川崎汽船が5月8日に発表した2026年3月期決算によると、売上高1兆183億6400万円(前年同期比2.8%減)、営業利益841億6400万円(18.2%減)、経常利益1091億円(64.6%減)、親会社に帰属する当期純利益1329億8600万円(56.5%減)となった。
セグメント別にみると、ドライバルク事業は売上高が2927億円(9.2%減)、セグメント損益が109億円(17.9%減)となった。
エネルギー資源は、売上高が1006億円(1.2%減)となる一方、セグメント損益は96億円(96.9%増)と大幅に改善した。
製品物流は売上高が6164億円(0.6%増)と微増だったものの、セグメント損益は908億円(69.0%減)と大きく落ち込んだ。
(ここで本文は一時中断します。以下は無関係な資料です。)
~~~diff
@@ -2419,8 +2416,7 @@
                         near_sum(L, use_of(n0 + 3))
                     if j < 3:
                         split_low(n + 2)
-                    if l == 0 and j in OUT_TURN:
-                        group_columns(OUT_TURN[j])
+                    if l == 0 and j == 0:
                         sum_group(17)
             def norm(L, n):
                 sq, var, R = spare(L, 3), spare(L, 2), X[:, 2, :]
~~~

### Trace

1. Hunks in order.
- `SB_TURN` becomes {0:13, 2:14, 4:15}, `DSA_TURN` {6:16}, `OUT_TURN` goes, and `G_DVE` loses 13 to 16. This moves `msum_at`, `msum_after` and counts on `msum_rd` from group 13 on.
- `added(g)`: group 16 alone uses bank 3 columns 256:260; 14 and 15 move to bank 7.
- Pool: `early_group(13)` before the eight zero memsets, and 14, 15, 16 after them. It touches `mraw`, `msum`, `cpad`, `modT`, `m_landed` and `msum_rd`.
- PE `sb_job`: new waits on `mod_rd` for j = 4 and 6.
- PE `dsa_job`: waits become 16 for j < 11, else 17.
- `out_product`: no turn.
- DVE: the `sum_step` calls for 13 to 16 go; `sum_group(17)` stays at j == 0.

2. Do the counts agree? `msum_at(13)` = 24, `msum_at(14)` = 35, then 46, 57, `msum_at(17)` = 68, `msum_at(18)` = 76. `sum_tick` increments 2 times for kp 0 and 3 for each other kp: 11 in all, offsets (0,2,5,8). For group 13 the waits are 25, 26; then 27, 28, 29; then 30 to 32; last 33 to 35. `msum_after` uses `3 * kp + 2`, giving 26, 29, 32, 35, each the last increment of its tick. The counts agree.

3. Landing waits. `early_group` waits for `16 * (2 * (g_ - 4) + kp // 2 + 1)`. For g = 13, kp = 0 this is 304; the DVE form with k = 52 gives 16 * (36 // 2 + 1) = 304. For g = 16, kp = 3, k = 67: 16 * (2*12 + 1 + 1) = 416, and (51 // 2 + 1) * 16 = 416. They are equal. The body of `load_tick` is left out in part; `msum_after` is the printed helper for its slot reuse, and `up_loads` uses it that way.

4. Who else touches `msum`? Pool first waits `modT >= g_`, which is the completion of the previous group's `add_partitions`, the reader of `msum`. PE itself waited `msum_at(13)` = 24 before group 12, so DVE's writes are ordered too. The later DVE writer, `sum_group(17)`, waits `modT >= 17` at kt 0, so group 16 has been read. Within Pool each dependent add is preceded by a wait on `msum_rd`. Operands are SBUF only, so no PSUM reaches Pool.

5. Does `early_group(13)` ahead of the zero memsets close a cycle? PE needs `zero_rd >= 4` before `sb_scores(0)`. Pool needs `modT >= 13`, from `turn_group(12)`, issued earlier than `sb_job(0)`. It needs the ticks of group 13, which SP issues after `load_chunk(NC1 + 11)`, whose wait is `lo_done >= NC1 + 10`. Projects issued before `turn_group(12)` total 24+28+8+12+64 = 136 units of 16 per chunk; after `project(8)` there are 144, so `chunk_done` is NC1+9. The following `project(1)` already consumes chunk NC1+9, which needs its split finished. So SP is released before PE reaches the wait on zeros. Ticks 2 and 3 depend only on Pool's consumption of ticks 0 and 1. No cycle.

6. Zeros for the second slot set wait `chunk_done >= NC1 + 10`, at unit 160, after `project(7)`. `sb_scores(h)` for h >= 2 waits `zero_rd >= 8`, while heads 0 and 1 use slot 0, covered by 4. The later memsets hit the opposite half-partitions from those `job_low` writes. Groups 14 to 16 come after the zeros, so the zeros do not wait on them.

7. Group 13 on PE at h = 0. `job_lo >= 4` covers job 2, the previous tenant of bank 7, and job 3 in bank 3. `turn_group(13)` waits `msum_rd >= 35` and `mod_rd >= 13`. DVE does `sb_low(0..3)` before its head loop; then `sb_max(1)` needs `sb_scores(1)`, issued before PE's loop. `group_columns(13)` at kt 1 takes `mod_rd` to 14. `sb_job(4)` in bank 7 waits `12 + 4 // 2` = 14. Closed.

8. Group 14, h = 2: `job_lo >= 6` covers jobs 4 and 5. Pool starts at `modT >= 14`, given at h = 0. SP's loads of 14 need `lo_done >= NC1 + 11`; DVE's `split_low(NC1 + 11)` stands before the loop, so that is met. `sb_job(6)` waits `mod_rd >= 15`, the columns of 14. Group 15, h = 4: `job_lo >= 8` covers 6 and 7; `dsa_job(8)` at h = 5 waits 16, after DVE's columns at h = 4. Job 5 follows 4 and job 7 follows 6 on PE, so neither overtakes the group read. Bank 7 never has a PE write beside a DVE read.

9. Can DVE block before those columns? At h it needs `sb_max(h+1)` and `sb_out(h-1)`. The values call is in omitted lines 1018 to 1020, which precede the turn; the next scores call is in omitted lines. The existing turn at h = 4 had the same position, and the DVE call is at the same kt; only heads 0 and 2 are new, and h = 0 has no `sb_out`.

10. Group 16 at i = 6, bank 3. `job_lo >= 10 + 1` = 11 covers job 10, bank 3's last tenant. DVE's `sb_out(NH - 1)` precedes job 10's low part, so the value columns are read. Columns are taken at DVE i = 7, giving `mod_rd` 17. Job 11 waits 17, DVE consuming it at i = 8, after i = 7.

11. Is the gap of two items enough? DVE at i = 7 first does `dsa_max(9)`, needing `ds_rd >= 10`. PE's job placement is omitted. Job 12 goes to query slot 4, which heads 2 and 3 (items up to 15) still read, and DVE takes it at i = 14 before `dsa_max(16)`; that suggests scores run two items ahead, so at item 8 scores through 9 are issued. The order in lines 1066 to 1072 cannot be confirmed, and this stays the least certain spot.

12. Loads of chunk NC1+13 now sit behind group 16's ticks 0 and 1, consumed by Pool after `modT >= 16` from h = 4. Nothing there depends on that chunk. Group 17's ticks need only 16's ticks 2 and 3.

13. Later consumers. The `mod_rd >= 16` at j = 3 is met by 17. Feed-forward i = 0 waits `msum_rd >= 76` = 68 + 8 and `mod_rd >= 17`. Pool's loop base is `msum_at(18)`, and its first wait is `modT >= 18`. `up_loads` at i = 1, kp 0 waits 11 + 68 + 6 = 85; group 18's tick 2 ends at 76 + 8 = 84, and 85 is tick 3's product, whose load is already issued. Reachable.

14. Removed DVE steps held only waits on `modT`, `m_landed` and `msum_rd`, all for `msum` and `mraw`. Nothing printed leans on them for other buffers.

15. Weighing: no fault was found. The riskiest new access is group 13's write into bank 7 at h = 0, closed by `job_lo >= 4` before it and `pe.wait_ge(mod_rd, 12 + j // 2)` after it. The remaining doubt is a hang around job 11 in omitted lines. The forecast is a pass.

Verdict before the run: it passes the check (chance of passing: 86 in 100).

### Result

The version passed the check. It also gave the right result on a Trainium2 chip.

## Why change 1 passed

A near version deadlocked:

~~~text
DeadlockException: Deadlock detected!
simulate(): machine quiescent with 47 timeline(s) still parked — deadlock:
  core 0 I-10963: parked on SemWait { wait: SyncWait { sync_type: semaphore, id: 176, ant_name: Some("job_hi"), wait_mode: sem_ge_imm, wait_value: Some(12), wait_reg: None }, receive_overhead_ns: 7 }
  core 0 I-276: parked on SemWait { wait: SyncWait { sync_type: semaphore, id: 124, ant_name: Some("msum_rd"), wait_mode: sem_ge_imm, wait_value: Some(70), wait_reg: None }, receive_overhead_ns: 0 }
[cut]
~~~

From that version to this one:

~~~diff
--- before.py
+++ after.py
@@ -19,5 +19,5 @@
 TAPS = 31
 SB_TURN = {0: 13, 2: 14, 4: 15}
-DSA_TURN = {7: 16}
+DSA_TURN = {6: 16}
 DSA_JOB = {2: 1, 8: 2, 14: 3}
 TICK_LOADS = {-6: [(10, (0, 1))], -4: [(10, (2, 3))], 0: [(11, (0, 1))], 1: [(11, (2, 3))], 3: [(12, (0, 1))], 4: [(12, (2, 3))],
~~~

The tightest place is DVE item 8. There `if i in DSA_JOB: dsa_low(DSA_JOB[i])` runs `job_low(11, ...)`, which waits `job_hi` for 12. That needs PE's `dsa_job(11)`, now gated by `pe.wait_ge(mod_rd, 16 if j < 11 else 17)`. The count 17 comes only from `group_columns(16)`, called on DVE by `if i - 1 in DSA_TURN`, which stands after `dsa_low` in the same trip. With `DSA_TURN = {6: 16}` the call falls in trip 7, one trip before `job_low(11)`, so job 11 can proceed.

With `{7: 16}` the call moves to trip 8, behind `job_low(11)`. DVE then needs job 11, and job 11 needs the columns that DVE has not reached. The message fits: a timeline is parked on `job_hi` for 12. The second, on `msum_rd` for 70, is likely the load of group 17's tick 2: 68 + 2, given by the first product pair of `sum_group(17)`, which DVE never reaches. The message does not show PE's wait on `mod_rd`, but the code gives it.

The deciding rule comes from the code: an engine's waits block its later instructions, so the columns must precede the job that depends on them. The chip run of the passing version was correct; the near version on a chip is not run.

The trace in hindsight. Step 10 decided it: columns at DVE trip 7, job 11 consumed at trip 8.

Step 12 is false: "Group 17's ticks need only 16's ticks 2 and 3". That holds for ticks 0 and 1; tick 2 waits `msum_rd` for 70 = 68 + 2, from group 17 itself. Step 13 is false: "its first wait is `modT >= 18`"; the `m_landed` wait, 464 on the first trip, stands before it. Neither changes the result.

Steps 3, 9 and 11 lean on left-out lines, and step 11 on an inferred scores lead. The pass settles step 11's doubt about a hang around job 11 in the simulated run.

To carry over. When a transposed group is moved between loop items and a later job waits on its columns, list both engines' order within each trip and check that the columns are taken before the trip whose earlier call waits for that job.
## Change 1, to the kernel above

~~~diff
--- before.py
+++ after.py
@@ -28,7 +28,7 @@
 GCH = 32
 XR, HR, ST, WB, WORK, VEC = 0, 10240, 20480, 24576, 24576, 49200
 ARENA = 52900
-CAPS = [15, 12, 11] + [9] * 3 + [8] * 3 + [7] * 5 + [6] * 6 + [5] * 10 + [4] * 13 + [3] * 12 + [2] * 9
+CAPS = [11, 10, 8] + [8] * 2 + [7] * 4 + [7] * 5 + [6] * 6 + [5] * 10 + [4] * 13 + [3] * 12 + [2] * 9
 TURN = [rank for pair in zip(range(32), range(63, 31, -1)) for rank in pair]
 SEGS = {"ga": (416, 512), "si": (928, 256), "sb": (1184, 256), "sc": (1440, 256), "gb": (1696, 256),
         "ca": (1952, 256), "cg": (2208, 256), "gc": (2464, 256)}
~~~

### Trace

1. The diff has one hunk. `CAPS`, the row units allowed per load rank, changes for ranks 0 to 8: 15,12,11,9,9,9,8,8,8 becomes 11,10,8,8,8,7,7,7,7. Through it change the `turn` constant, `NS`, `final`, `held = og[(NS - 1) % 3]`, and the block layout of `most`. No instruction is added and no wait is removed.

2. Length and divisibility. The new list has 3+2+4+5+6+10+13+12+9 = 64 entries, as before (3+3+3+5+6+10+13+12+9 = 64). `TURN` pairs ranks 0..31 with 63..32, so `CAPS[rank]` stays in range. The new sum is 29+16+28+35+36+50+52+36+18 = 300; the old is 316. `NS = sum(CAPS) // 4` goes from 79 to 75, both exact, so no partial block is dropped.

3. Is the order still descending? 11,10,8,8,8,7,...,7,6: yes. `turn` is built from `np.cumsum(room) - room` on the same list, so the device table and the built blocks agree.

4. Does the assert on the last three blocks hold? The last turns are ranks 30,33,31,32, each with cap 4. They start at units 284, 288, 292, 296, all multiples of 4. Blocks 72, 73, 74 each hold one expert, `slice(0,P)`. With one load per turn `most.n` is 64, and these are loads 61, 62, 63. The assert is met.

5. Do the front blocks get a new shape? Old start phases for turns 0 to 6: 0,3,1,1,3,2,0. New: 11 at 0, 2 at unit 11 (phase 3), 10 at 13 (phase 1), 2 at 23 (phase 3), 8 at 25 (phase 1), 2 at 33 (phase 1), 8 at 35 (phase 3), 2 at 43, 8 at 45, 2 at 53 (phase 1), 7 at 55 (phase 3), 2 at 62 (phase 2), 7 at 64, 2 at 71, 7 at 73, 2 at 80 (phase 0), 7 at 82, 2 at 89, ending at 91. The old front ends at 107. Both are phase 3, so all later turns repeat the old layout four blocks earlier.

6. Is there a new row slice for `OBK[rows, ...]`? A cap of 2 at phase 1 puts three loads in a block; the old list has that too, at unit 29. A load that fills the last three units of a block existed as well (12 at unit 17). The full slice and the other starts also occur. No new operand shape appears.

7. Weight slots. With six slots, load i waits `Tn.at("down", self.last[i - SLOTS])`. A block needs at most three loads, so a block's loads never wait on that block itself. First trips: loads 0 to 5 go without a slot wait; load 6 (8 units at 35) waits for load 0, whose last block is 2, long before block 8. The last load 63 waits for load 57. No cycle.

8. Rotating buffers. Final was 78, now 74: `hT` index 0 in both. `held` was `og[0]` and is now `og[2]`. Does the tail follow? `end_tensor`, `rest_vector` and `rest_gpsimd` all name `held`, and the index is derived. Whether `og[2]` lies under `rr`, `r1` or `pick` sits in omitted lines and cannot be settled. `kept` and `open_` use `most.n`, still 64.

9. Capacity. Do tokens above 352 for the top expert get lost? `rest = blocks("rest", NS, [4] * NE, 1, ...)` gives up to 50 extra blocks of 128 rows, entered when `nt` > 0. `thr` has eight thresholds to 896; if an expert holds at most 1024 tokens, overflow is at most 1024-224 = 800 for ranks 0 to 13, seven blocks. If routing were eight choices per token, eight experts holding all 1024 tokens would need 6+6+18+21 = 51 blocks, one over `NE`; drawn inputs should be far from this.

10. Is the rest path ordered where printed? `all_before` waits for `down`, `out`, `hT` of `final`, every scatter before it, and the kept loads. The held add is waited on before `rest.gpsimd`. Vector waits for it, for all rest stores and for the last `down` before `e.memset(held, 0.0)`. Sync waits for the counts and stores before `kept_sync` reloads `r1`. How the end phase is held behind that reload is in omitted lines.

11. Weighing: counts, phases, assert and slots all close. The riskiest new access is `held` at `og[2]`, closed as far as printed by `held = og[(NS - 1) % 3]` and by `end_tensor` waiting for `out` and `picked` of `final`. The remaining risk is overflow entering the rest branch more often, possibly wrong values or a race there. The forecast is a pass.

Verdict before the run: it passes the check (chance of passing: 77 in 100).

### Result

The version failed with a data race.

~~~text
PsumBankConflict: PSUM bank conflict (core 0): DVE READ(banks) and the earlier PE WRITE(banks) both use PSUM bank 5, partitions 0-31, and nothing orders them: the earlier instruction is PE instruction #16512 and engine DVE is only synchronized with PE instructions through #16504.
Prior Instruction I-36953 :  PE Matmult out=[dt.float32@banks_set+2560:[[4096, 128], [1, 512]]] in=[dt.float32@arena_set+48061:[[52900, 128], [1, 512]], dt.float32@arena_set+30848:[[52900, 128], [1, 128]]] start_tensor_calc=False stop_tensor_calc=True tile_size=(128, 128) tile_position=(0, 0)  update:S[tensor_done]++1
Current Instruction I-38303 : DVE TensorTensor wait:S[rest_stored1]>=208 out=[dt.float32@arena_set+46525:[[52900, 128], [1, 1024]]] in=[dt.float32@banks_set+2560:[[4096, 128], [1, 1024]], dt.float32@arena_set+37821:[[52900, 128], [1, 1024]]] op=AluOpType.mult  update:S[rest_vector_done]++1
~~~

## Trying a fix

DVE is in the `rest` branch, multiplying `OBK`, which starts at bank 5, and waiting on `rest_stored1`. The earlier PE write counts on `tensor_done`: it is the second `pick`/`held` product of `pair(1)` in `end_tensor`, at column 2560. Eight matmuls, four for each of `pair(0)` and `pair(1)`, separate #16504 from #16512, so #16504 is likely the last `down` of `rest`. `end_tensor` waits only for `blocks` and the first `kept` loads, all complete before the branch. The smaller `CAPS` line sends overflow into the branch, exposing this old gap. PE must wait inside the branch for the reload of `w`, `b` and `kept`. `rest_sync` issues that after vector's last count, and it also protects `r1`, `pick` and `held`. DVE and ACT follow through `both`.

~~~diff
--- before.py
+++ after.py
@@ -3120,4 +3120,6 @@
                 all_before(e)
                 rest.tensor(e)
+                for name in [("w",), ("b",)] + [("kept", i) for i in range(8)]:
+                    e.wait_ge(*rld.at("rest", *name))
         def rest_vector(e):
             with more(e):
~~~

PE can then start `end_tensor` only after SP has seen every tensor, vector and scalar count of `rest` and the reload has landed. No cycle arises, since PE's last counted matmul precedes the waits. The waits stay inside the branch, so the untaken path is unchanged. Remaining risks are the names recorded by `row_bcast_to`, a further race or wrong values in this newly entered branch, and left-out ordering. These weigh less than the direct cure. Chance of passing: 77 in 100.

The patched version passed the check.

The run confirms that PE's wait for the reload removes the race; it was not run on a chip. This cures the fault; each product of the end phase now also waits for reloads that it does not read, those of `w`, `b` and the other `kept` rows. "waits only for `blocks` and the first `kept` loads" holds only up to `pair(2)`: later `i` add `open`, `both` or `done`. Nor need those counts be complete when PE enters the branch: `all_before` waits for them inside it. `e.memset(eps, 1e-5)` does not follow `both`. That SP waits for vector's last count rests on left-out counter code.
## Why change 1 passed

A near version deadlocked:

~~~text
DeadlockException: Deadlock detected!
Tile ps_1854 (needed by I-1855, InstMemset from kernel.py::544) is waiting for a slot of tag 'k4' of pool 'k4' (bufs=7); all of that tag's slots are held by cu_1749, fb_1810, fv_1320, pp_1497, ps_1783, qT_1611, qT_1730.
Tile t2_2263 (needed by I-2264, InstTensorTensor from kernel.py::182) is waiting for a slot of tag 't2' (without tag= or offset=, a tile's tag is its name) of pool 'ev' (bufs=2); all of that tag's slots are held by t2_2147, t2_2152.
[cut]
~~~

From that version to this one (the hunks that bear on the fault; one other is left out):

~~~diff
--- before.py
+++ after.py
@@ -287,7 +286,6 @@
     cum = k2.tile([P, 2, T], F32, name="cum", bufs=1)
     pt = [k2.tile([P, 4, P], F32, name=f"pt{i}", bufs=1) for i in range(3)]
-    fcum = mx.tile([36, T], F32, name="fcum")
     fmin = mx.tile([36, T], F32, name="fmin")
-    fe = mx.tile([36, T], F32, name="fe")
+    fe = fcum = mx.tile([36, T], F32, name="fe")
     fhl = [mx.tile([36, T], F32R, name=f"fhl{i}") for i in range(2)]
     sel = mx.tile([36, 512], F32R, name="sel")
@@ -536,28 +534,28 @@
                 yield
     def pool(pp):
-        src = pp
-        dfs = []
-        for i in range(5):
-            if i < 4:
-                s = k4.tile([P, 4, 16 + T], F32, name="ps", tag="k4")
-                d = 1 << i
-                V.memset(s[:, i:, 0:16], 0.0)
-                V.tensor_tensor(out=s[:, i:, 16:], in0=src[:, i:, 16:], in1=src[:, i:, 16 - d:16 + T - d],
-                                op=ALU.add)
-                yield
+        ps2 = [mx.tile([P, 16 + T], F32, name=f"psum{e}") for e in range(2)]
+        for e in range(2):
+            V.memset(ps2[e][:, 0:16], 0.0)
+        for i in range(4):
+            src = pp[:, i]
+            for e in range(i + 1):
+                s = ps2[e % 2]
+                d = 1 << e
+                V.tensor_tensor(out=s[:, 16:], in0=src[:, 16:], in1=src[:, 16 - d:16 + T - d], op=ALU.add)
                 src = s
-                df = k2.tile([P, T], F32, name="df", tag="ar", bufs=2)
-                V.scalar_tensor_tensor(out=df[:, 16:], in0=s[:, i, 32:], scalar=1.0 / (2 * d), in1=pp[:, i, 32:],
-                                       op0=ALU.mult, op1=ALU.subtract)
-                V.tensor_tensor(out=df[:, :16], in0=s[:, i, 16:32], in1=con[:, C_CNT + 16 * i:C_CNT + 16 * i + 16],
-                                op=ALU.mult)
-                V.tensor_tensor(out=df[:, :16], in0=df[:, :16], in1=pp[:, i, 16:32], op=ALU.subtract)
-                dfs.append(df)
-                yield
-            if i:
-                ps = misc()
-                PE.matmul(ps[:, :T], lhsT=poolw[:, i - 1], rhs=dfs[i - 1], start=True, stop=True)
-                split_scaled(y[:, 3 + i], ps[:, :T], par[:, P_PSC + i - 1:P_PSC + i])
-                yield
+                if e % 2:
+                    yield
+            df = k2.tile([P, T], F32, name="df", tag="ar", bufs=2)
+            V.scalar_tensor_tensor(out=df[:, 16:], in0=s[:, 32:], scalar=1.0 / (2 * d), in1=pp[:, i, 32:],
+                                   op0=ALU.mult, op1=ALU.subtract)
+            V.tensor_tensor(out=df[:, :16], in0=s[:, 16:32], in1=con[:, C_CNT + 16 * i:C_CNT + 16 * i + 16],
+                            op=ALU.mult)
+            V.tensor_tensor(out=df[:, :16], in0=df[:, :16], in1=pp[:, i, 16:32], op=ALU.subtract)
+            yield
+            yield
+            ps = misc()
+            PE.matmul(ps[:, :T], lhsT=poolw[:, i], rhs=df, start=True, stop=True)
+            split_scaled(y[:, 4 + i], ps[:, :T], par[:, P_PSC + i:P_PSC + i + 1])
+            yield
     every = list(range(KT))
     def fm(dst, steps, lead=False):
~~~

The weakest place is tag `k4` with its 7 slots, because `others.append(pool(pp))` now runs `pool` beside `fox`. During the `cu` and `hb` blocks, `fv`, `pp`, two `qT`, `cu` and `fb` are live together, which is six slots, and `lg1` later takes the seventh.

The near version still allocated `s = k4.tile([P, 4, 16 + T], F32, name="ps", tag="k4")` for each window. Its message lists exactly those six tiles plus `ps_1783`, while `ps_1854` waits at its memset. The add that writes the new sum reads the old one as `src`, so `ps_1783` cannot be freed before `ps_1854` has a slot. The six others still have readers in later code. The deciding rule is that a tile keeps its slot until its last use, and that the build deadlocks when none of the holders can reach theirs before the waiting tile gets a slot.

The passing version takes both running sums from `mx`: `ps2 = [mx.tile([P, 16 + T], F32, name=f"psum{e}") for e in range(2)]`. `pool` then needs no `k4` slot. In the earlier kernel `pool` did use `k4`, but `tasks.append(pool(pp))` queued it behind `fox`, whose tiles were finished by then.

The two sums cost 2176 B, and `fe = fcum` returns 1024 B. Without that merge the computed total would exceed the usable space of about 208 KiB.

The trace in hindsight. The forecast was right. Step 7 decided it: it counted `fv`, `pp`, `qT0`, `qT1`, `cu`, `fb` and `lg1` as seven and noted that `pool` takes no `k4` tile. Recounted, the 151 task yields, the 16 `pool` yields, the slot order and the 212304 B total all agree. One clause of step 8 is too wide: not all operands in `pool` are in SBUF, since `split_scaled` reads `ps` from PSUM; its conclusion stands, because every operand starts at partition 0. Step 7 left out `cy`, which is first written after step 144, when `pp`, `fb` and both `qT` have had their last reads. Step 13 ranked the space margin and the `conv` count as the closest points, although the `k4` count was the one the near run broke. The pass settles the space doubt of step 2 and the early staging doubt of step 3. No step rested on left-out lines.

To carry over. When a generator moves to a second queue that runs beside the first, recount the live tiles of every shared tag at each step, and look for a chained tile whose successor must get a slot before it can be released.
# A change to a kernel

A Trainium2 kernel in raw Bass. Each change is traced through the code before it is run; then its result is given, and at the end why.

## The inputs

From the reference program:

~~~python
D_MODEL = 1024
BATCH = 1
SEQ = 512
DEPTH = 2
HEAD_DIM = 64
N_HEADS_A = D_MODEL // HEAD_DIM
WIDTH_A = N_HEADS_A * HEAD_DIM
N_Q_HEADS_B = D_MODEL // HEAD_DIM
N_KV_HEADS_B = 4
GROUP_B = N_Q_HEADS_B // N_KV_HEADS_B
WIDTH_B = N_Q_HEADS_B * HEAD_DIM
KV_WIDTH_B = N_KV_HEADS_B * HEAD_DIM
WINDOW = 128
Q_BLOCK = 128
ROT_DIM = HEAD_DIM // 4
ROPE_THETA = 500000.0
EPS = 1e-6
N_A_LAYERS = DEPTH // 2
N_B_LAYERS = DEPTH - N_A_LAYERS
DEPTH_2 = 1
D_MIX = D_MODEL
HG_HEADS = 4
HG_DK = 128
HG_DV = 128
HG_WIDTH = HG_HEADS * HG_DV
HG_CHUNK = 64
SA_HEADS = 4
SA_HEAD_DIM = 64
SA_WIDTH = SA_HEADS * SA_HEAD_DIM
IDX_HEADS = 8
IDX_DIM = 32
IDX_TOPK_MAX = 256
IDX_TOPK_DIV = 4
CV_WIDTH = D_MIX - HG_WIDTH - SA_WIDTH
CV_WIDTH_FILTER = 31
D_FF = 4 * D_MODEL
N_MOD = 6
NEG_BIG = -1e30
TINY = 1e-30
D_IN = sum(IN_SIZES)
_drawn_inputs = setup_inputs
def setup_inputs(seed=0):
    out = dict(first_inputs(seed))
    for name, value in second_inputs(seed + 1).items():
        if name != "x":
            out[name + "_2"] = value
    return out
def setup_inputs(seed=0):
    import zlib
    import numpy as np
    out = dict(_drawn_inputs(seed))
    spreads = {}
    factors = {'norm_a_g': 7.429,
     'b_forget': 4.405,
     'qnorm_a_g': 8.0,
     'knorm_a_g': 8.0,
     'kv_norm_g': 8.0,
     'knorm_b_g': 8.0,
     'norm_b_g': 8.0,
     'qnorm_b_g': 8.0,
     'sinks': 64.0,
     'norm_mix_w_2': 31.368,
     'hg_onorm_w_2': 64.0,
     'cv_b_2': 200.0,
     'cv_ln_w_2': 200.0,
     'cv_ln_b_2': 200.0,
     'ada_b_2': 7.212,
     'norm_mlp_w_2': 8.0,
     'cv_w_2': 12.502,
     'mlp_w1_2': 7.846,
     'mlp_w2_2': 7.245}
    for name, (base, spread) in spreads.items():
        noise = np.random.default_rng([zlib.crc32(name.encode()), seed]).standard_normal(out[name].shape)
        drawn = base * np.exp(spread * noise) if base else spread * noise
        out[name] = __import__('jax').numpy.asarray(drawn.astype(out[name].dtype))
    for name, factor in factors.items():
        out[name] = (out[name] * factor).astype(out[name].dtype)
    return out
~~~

このうち自動車船事業では、米国向け追加関税影響や期末の中東情勢悪化により、配船変更、燃料費等の運航コスト上昇の影響を受けたとしている。
国内物流・港湾事業では、コンテナターミナル取扱量、曳船事業の作業数及び倉庫事業の取扱量はそれぞれ堅調に推移した。
国際物流事業は、フォワーディング事業の航空輸送において自動車関連など一部については荷動きが低調であったものの、半導体輸送量は増加し、事業全体で概ね堅調に推移した。
コンテナ船事業では、米国の通商政策や中東情勢の影響で一時的な荷量の増減は見られたものの、通期では底堅く推移した。一方で新造船の大量竣工による供給過剰の状況は解消せず、平均運賃は前期を下回る水準で推移した。こうした事業環境から、同社持分法適用関連会社であるONE社の業績は減収減益となった。
次期は、売上高1兆200億円(0.2%増)、営業利益830億円(1.4%減)、経常利益1000億円(8.3%減)、親会社に帰属する当期純利益950億円(28.6%減)を見込んでいる。